The Payson Center for International Development offers a variety of graduate level courses that can be completed anywhere in the world. A graduate student in the Master’s program can complete a significant portion (up to 50%) of his or her program in a distance learning format. Updated every semester, our core courses focus on sustainable human development, (SHD), economics, and conflict and disaster management, and are available on Tulane's Learning Management System (LMS), Blackboard. Faculty uses a variety of other technologies and approaches to ensure effective material delivery and easy faculty and student interaction.
Blackboard (BB) is one of those technologies. BB is used as the main tool to post general instructions, notes, homework, exams, substantial research paper (SRP) material and any other information related to courses. Discussion forums within BB permit students to interact with each other. These discussions are of two types: open ended and topic specific.
For open ended discussions, students use the BB “Student Forum” to post any question, comment or idea that they wish to discuss. The Instructor makes an occasional comment, but mostly it is the students who exchange ideas.
For topic specific communications, students will be asked to post contributions to the discussion board, email, or other area within BB. Topics will be based upon specific questions and themes, and will count towards a portion of the grade.

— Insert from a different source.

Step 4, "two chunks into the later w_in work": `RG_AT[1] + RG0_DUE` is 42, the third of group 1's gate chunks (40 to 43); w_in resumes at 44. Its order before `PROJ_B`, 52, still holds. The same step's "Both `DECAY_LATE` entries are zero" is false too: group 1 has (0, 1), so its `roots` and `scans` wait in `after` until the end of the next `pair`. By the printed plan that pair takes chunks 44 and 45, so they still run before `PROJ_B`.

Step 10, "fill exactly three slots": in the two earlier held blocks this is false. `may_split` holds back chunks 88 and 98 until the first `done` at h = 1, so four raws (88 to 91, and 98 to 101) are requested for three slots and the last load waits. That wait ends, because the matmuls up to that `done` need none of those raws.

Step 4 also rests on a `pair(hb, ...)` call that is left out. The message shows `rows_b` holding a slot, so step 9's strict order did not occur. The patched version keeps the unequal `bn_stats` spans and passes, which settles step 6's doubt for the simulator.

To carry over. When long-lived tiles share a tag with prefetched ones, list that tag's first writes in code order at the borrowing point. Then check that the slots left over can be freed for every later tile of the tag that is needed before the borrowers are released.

Normally the discussion is time bound. The instructor actively participates in the discussion. Responses are posted to BB, and available for class member and instructor comment. Graded materials are transmitted via email to ensure privacy.
Not limited to BB, several professors hold weekly class discussions with the use of the web conferencing platforms, Skype or GoToMeeting. After consultation with class participants, faculty and students meet for a real-time distance classes. Participation is not compulsory; however, most participate regularly and enjoy the discussion opportunities therein. The usual agenda for web conferences is homework, readings, SRP, exams, and other issues that the instructor or students wish to raise that relate to the course.
Students who for various reasons are unable to attend classes on the Tulane campus have to rely on the distance format. Even those who are in New Orleans appreciate the flexibility this format provides. Continuing education and students seeking career enhancement find it possible to continue a full time career while pursuing a graduate degree.
While software challenges have been reported, students who are able handle the usual software packages such as Excel find it easier to cope with the distance format. For example, drawing graphs for the Economics class require these basic skills. Of course, those with emerging skills are provided ample opportunity to gain experience and skill. The distance method provides even more scope than conventional classes to develop writing, because much of the “discussion” takes place via the written word.
For those students participating in courses via distance format, Skype/GoTo Meeting and BB class forums help to overcome the absence of face-to-face interaction with instructor. Given the unconventional classroom setting, students must be self-starters and motivated to complete work in a timely manner.